The logic of the “I am Tiger Woods” campaign, especially when read as a remedy for the originally offending “Hello World” ad, constructs Woods’ very existence (as the offspring of a black father and an Asian mother) as confirmation of racial progress. Earl Woods’ union to Kutilda, a Southeast Asian woman (a woman who is not black) symbolizes the full actualization of African American (male) formal and cultural citizenship. The conditions that allow for the union of Earl and Kutilda Woods are secured by US military occupation and neocolonialism in Southeast Asia. It is Earl Woods’ position as a Green Beret that allows him to meet his wife in the first place. I remain somewhat circumspect about abstracting Kutilda Woods into a representative role as a Southeast Asian woman’s body, especially as Nike’s campaign and Tiger Woods’ publicity machine so emphatically disappeared her in favor of publicizing a romanticized father-son bond. It is necessary, however, to consider how the Asian woman’s body functions within a US-dominant imagination in order to appreciate the peculiar role Kutilda Woods plays in the construction of Tiger Woods’ racial celebrity. While his mother’s identity was critical to fueling fantasies about Woods’ multiracial identity, fantasies that make “I am Tiger Woods” possible in the first place, her Asian body remains unassimilable, disruptive of Woods’ capacity to represent the nation even while mediating his embodiment of American racial democracy. I insist on foregrounding the history that brings Earl Woods to Southeast Asia in order also to acknowledge the disappearance of the Southeast Asian woman’s body writ large, both as an object of militarized imperial, racial and sexual violence and as the invisible labor producing the Nike merchandise that Woods promotes on and as his body. “Woods is a walking swoosh from the top of his hat to the heel of his shoe,” proclaims the European online magazine, Golf Today.5 But that material and iconic swoosh both have been mediated by the invisible labor of Asian women’s bodies.
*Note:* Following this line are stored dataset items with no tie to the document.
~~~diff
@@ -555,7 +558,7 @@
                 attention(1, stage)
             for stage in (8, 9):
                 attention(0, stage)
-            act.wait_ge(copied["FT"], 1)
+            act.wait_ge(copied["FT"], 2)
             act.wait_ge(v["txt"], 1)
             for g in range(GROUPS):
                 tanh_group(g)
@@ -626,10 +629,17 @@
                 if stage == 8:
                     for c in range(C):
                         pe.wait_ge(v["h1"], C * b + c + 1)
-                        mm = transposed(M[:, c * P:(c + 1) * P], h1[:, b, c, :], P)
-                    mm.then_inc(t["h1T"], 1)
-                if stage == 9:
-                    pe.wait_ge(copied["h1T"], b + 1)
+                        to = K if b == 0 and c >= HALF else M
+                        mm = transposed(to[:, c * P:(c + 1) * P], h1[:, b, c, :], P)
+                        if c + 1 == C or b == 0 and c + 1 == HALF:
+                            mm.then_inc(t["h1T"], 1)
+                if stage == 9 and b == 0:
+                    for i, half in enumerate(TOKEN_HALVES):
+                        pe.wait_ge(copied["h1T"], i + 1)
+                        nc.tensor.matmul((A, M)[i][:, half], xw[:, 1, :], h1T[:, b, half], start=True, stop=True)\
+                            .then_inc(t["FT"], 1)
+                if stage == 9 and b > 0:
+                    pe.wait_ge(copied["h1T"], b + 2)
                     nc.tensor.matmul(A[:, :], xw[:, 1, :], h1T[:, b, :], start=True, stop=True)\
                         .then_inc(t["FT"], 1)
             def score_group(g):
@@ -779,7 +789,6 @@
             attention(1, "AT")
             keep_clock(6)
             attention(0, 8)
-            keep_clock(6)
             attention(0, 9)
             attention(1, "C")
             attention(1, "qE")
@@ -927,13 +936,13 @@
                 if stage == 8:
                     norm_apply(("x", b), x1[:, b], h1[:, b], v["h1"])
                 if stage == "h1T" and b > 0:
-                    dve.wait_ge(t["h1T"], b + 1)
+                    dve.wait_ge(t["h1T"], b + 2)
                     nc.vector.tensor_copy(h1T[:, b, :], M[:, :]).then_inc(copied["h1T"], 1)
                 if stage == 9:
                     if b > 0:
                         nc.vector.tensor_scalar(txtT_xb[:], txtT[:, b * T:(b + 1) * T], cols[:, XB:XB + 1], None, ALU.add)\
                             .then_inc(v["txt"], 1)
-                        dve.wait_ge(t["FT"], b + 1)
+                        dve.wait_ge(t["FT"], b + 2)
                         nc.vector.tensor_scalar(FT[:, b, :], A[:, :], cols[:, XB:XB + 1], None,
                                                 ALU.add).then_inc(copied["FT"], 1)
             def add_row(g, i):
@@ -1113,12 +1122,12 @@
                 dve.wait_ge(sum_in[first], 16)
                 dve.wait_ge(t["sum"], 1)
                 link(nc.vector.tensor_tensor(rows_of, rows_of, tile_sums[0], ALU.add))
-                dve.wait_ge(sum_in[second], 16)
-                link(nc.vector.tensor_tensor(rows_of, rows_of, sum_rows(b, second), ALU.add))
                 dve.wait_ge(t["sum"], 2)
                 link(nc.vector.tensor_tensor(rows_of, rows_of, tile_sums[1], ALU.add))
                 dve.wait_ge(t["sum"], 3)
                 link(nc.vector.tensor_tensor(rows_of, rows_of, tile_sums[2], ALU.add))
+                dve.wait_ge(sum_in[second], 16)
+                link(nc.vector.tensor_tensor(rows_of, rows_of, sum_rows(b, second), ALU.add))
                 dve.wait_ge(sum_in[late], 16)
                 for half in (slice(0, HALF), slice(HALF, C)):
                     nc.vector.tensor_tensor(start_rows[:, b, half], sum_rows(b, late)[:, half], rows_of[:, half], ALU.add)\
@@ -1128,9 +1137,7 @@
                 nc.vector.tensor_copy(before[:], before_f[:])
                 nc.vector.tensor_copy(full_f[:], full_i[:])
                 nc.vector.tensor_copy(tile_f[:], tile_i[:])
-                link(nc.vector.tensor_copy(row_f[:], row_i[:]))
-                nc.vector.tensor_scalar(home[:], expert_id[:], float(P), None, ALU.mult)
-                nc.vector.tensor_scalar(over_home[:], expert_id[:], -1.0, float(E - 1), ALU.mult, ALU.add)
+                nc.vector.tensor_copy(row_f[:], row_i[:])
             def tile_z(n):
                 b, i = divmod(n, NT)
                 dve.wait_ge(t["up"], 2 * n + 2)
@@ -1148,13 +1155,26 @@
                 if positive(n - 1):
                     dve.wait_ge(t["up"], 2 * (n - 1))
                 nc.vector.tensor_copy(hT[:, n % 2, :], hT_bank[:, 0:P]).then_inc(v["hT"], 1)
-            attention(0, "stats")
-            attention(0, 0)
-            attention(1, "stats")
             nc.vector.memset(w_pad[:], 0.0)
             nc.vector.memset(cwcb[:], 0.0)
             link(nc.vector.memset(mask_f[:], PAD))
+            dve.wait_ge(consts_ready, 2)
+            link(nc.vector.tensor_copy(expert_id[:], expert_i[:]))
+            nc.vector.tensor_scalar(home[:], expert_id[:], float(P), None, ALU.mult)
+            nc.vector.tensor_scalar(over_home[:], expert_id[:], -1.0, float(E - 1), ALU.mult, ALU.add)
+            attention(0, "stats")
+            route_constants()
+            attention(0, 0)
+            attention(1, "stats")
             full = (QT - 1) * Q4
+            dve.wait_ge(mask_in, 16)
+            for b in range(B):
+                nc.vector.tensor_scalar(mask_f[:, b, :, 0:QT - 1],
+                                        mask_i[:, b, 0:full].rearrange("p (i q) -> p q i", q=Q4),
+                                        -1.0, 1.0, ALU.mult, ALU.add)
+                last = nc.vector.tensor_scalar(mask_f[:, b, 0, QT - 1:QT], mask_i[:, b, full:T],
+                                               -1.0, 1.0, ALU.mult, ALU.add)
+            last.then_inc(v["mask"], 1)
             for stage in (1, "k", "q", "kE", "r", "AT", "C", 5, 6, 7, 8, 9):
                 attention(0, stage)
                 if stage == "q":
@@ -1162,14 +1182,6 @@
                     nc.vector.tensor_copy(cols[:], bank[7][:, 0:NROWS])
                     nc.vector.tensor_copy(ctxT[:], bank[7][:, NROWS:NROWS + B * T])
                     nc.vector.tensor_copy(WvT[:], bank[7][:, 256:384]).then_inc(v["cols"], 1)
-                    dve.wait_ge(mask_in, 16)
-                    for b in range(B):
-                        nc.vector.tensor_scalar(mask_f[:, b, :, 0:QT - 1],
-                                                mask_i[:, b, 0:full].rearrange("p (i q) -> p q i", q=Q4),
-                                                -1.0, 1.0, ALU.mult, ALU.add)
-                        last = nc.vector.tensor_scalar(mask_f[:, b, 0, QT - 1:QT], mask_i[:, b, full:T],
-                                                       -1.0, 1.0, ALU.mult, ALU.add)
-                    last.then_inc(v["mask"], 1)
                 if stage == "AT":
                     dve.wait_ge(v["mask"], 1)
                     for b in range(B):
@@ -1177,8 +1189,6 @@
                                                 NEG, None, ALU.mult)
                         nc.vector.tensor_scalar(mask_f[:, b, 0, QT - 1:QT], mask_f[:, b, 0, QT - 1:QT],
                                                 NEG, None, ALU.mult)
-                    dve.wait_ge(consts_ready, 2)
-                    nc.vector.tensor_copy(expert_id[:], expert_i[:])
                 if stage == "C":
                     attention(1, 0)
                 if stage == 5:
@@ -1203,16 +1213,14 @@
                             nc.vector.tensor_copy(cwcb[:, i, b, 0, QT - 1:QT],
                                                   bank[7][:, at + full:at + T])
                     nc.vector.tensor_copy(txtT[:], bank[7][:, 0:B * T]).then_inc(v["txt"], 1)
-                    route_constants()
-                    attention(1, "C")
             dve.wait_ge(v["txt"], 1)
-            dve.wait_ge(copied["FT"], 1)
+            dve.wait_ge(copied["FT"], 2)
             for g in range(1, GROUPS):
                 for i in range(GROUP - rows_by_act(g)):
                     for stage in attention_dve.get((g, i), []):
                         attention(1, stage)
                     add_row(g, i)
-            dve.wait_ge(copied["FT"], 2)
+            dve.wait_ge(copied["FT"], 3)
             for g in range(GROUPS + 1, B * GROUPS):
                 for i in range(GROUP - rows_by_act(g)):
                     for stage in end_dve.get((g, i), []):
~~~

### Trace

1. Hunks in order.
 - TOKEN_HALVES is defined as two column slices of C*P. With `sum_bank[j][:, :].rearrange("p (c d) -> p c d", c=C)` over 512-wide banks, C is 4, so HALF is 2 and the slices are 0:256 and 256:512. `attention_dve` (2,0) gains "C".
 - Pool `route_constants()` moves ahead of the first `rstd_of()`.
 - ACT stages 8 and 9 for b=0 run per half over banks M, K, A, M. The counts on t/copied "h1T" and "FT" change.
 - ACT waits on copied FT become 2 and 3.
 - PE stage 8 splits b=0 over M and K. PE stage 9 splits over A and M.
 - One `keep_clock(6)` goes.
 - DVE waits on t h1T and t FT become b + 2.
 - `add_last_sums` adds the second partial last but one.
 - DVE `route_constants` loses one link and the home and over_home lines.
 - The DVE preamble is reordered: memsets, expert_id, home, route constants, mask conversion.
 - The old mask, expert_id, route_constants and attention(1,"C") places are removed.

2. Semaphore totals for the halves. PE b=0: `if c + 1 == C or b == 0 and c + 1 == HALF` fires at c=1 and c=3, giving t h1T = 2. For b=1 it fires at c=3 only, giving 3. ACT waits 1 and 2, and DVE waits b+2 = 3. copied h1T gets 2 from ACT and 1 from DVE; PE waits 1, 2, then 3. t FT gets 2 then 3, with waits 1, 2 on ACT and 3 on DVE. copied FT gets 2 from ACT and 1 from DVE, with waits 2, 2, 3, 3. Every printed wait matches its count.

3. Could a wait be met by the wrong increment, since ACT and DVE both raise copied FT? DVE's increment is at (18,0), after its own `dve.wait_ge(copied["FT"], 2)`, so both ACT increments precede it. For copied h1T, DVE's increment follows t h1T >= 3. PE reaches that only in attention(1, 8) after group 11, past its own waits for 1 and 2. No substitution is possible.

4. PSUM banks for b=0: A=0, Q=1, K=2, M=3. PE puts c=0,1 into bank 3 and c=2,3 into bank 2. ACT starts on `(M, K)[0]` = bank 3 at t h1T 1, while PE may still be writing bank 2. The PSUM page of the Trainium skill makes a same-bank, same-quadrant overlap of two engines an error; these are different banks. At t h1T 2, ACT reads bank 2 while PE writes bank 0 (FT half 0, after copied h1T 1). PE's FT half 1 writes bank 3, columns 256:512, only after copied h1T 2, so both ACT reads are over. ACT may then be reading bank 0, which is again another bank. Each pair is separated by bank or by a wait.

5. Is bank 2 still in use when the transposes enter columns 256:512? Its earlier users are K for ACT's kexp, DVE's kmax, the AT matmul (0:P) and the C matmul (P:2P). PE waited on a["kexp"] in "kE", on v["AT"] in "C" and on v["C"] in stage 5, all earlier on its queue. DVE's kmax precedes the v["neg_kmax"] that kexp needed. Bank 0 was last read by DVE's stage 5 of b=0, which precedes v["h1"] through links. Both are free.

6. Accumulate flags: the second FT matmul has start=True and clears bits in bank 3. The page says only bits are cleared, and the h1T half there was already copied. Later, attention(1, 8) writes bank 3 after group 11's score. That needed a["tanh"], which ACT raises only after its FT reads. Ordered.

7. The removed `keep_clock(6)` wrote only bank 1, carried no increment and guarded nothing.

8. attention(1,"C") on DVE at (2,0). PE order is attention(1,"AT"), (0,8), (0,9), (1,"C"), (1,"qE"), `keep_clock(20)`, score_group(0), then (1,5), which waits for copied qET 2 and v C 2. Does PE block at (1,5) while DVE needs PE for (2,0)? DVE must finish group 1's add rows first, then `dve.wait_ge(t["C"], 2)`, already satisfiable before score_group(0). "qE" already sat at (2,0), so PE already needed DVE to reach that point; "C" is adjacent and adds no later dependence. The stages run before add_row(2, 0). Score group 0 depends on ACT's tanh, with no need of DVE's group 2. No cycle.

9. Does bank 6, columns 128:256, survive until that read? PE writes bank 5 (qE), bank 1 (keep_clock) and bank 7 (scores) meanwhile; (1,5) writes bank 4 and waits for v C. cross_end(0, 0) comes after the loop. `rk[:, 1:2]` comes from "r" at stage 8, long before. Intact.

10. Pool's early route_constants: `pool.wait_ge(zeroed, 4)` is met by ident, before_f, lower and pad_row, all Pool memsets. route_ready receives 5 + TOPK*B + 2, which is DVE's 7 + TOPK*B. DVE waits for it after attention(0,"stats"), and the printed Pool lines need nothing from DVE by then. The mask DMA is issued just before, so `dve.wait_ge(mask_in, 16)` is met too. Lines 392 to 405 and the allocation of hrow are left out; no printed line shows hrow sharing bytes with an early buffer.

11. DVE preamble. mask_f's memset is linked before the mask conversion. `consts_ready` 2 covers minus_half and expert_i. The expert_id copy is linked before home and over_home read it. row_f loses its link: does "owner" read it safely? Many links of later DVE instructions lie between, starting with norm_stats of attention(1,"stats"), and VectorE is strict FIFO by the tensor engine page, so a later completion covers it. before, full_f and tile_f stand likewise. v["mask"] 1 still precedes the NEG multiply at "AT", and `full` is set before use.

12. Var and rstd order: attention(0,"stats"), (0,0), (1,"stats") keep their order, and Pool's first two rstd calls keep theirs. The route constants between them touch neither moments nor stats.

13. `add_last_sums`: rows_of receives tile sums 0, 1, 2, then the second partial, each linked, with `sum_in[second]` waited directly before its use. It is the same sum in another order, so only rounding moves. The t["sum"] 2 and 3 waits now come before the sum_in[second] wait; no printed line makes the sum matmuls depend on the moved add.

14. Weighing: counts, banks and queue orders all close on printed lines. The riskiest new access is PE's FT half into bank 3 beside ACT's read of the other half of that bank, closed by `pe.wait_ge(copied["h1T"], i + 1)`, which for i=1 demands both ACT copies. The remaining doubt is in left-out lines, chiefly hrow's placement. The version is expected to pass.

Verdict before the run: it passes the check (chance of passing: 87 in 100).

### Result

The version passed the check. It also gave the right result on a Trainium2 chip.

Woods’s racial iconography, established during the 1990s, relies on eugenicist and euthanicist fantasies that together envisage the physical athleticism of the black male body disciplined by his mother Kutilda through her contribution of Asian blood and an imagined Confucian upbringing. The fulfillment of American democracy that Tiger Woods represents requires Kutilda Woods’ simultaneous presence and absence.

Nike’s backtracking following “Hello World” would be comical if not for the violence of the forgetting performed by “I am Tiger Woods.” The slogan of course recalls the conclusion of Spike Lee’s 1992 film Malcolm X, which shows black schoolchildren rising from their desks, each asserting, “I am Malcolm X.” However, the original and spontaneous moment of communal identification, expropriated by both Nike and Spike Lee, occurred as a response to the state-sanctioned murder of Fred Hampton, the twenty-one-year-old head of the Chicago chapter of the Black Panther Party, assassinated during a December 4, 1969 police raid. During a mass for the slain leader, a church-full of black schoolchildren rose one after another to declare, “I am Fred Hampton.” In order to set straight the political blunder of “Hello World” (assuming it was a gaffe and not part of an elaborate calculation in the creation and commercializing of Tiger Woods’ iconography), Nike transforms the communal reaction to the assassination of Fred Hampton into color-blind sloganeering.

While the first ad speaks to the continued reality of racial injustice in the United States, its sequel, quite remarkably, renders Tiger Woods into the proud realization of American racial democracy, which can then be exported to the rest of the globe. The various mise-en-scènes suggest both urban and rural poverty and implicitly link that poverty to racial difference. Yet each articulation of “I am Tiger Woods” simultaneously performs the evacuation of that reality. All of the children in the commercial presumably have the ability, with enough grit, to earn more than a billion dollars in their lifetimes. Nike positions Woods in this ad to represent the United States, to represent the world, and to represent the United States in the world.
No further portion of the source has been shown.